Below are entries; output exactly the lines from the one with "stopped by then." to the one with "- GpSimd: root(y,2), root(y,0), again, root(x,1), residuals(x);", both included, and nothing else.

Collection entries
═══
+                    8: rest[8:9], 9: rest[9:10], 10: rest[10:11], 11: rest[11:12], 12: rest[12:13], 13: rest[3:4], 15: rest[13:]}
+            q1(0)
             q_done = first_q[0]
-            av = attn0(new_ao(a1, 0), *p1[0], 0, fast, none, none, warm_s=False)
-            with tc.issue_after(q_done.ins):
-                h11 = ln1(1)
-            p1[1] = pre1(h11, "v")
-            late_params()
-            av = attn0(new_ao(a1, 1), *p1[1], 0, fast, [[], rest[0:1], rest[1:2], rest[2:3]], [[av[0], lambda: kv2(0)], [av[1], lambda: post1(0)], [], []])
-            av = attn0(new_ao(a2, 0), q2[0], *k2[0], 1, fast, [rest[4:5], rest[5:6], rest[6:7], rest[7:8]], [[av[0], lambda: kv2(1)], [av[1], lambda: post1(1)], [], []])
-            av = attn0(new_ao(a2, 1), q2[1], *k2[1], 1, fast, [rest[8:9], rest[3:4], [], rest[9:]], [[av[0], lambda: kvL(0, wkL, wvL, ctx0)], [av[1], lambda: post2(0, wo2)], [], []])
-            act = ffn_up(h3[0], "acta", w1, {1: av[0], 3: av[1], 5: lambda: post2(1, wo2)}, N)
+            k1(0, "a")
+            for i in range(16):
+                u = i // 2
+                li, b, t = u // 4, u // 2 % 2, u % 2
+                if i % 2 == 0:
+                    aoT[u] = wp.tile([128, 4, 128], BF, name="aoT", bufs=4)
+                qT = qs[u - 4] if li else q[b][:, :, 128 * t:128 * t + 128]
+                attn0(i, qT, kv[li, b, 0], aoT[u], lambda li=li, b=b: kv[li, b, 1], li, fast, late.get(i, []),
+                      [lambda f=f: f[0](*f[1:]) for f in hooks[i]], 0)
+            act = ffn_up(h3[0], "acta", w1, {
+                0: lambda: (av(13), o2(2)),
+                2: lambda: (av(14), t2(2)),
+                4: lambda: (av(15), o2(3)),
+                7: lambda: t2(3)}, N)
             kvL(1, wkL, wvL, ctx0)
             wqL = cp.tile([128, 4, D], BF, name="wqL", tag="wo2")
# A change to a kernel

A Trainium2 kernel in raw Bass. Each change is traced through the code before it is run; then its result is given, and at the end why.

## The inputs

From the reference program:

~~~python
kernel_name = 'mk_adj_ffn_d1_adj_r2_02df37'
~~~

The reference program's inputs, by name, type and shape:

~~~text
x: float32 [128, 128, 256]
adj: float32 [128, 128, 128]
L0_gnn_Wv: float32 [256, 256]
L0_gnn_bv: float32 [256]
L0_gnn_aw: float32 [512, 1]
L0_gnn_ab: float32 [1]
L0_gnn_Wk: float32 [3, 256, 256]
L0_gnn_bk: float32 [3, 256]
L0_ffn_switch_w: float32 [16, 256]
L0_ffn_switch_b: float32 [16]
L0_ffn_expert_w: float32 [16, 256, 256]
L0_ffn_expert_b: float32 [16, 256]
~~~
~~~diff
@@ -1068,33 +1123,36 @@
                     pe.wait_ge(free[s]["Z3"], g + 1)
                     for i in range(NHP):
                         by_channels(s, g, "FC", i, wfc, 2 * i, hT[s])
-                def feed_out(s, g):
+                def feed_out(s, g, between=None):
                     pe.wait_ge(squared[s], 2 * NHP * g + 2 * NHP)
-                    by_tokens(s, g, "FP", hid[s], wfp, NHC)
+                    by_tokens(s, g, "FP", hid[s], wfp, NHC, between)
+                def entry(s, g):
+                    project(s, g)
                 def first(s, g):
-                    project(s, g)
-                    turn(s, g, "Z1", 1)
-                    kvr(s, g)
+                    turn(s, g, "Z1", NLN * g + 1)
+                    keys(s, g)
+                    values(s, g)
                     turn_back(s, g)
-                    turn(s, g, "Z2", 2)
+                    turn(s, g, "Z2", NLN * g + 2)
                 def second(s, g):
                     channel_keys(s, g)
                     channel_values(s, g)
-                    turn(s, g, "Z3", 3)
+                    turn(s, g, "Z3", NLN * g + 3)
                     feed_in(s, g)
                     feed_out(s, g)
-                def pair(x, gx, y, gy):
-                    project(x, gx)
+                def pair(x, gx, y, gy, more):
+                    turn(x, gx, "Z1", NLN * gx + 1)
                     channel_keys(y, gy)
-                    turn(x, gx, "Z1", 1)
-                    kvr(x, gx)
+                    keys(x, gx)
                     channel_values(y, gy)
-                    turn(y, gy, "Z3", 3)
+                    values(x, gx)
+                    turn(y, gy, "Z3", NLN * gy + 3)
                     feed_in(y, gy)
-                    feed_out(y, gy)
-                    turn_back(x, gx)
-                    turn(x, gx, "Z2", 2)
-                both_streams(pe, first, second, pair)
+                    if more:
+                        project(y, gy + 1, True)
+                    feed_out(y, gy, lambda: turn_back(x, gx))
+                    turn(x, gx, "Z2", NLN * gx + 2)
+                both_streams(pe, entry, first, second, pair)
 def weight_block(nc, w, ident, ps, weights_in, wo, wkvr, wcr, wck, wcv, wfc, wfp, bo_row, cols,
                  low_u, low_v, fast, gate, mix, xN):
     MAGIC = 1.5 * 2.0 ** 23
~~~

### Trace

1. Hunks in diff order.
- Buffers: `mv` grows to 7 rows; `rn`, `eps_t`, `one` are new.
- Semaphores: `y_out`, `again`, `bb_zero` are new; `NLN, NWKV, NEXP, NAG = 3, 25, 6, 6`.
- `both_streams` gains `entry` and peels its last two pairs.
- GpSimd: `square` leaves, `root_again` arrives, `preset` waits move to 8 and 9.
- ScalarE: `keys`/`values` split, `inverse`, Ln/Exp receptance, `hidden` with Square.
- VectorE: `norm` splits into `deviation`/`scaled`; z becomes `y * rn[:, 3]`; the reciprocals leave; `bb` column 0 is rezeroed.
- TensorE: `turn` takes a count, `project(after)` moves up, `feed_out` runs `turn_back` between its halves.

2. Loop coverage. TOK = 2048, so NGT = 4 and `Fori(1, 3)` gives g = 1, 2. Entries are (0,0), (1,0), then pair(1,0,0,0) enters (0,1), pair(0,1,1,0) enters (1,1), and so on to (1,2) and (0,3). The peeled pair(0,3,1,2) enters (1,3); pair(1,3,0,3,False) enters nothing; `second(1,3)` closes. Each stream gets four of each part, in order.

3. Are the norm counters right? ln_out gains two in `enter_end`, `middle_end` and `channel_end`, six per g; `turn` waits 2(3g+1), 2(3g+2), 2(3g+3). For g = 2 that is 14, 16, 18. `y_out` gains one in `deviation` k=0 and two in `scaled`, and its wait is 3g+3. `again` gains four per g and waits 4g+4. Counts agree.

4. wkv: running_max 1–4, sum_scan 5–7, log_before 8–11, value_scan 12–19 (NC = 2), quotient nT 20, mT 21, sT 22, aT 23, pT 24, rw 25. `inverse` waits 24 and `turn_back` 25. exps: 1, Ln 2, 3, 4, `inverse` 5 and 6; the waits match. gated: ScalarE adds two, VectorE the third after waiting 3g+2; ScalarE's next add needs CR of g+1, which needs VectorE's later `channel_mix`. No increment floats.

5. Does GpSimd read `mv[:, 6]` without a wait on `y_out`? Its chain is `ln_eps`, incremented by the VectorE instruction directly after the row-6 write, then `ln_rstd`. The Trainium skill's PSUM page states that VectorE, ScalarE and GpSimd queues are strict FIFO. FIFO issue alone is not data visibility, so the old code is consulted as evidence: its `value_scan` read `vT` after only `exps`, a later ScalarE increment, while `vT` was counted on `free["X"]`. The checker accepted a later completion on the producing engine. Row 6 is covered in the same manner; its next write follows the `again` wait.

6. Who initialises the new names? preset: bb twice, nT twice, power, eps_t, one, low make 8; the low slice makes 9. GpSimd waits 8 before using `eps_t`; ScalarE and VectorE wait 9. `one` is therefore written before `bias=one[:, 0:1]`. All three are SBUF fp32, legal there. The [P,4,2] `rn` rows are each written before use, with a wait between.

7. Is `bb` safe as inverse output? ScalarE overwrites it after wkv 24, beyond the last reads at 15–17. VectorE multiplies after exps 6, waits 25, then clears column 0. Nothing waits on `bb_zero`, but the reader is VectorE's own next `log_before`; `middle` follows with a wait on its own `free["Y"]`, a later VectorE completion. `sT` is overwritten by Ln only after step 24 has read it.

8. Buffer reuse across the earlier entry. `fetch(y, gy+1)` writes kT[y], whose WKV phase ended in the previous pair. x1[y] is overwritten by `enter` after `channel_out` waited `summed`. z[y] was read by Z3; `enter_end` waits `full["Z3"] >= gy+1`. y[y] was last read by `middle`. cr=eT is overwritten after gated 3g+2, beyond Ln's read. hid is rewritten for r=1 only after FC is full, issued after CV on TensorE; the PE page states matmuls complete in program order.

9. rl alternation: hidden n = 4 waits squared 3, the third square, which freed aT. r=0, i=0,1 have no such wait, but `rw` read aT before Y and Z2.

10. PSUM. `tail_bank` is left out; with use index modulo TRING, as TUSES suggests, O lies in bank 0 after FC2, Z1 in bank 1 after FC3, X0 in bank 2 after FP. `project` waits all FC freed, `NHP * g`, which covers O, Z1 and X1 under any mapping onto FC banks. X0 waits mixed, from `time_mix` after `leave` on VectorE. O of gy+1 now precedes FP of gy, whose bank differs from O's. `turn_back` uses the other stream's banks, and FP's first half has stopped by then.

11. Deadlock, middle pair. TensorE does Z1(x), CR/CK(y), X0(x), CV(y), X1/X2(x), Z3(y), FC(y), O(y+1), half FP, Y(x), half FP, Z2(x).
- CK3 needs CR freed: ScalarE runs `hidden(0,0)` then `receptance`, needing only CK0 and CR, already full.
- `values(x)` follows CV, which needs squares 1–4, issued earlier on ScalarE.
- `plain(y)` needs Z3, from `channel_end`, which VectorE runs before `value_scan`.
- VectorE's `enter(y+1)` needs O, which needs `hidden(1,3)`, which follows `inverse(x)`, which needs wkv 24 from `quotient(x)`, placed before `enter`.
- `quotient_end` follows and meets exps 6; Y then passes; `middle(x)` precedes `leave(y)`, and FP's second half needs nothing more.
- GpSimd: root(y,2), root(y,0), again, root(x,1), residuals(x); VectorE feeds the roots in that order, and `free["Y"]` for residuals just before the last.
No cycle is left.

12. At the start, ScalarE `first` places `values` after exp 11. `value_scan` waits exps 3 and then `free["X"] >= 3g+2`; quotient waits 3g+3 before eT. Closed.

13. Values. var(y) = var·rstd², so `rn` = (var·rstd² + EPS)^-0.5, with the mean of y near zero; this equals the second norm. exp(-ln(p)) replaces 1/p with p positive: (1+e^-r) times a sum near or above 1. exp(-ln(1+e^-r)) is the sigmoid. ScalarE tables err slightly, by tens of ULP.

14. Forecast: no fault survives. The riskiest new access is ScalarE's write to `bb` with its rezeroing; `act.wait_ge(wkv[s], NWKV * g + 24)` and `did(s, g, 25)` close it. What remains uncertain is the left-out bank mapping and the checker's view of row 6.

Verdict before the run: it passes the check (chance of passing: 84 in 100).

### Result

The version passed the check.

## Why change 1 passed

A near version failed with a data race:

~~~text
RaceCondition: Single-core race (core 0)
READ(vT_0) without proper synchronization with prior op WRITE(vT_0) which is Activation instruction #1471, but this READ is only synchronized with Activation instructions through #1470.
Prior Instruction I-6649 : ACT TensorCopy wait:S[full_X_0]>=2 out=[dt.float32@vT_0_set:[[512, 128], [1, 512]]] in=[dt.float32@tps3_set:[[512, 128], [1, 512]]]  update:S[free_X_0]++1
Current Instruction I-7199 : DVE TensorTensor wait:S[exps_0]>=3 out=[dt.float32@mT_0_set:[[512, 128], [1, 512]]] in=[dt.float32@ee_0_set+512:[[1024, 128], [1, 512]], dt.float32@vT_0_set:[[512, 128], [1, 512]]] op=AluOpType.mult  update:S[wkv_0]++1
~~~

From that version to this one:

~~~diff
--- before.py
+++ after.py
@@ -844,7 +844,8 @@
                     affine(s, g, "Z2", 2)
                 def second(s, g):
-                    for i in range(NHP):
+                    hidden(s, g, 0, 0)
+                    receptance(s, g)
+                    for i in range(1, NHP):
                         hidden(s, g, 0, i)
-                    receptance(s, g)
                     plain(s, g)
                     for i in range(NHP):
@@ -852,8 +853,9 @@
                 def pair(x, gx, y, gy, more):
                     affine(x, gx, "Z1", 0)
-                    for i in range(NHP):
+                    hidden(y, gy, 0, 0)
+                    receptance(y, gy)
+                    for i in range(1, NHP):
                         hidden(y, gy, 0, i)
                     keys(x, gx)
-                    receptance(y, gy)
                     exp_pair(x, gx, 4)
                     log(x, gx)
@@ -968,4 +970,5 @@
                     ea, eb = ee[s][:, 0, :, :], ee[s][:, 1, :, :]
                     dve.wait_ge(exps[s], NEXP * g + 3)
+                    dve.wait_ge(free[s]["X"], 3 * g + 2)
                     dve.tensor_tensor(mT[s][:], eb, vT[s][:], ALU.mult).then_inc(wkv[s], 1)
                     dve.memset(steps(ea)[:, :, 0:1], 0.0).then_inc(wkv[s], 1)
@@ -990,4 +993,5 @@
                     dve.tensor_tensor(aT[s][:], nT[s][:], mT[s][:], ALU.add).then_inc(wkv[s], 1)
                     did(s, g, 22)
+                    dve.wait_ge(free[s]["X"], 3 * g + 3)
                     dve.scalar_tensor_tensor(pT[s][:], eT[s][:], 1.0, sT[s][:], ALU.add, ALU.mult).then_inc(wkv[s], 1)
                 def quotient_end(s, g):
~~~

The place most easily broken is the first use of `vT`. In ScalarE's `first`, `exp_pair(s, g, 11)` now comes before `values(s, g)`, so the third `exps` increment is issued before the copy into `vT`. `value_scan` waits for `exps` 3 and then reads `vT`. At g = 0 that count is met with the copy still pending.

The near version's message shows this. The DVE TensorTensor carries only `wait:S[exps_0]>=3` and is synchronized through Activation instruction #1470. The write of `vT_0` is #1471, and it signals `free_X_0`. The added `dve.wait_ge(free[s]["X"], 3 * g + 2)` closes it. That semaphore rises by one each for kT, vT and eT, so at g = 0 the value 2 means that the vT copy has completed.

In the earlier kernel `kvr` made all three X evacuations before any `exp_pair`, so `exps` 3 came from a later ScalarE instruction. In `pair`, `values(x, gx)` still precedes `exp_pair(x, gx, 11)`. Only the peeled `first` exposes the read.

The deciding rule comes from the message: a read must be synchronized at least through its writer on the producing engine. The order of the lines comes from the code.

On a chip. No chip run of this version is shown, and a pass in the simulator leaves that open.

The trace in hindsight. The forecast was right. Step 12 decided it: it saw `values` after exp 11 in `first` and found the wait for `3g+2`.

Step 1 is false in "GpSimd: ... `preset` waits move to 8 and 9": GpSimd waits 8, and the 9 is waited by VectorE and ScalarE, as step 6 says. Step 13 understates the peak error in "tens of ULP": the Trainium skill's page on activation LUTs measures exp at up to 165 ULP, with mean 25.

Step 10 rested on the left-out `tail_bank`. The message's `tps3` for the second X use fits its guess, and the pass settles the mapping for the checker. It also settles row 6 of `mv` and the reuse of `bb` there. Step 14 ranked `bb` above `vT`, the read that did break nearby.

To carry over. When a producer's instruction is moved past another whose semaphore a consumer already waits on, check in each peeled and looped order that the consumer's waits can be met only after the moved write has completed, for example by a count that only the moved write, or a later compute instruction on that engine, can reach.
═══
| RESPONSE BELOW |
10. PSUM. `tail_bank` is left out; with use index modulo TRING, as TUSES suggests, O lies in bank 0 after FC2, Z1 in bank 1 after FC3, X0 in bank 2 after FP. `project` waits all FC freed, `NHP * g`, which covers O, Z1 and X1 under any mapping onto FC banks. X0 waits mixed, from `time_mix` after `leave` on VectorE. O of gy+1 now precedes FP of gy, whose bank differs from O's. `turn_back` uses the other stream's banks, and FP's first half has stopped by then.

11. Deadlock, middle pair. TensorE does Z1(x), CR/CK(y), X0(x), CV(y), X1/X2(x), Z3(y), FC(y), O(y+1), half FP, Y(x), half FP, Z2(x).
- CK3 needs CR freed: ScalarE runs `hidden(0,0)` then `receptance`, needing only CK0 and CR, already full.
- `values(x)` follows CV, which needs squares 1–4, issued earlier on ScalarE.
- `plain(y)` needs Z3, from `channel_end`, which VectorE runs before `value_scan`.
- VectorE's `enter(y+1)` needs O, which needs `hidden(1,3)`, which follows `inverse(x)`, which needs wkv 24 from `quotient(x)`, placed before `enter`.
- `quotient_end` follows and meets exps 6; Y then passes; `middle(x)` precedes `leave(y)`, and FP's second half needs nothing more.
- GpSimd: root(y,2), root(y,0), again, root(x,1), residuals(x); VectorE feeds the roots in that order, and `free["Y"]` for residuals just before the last.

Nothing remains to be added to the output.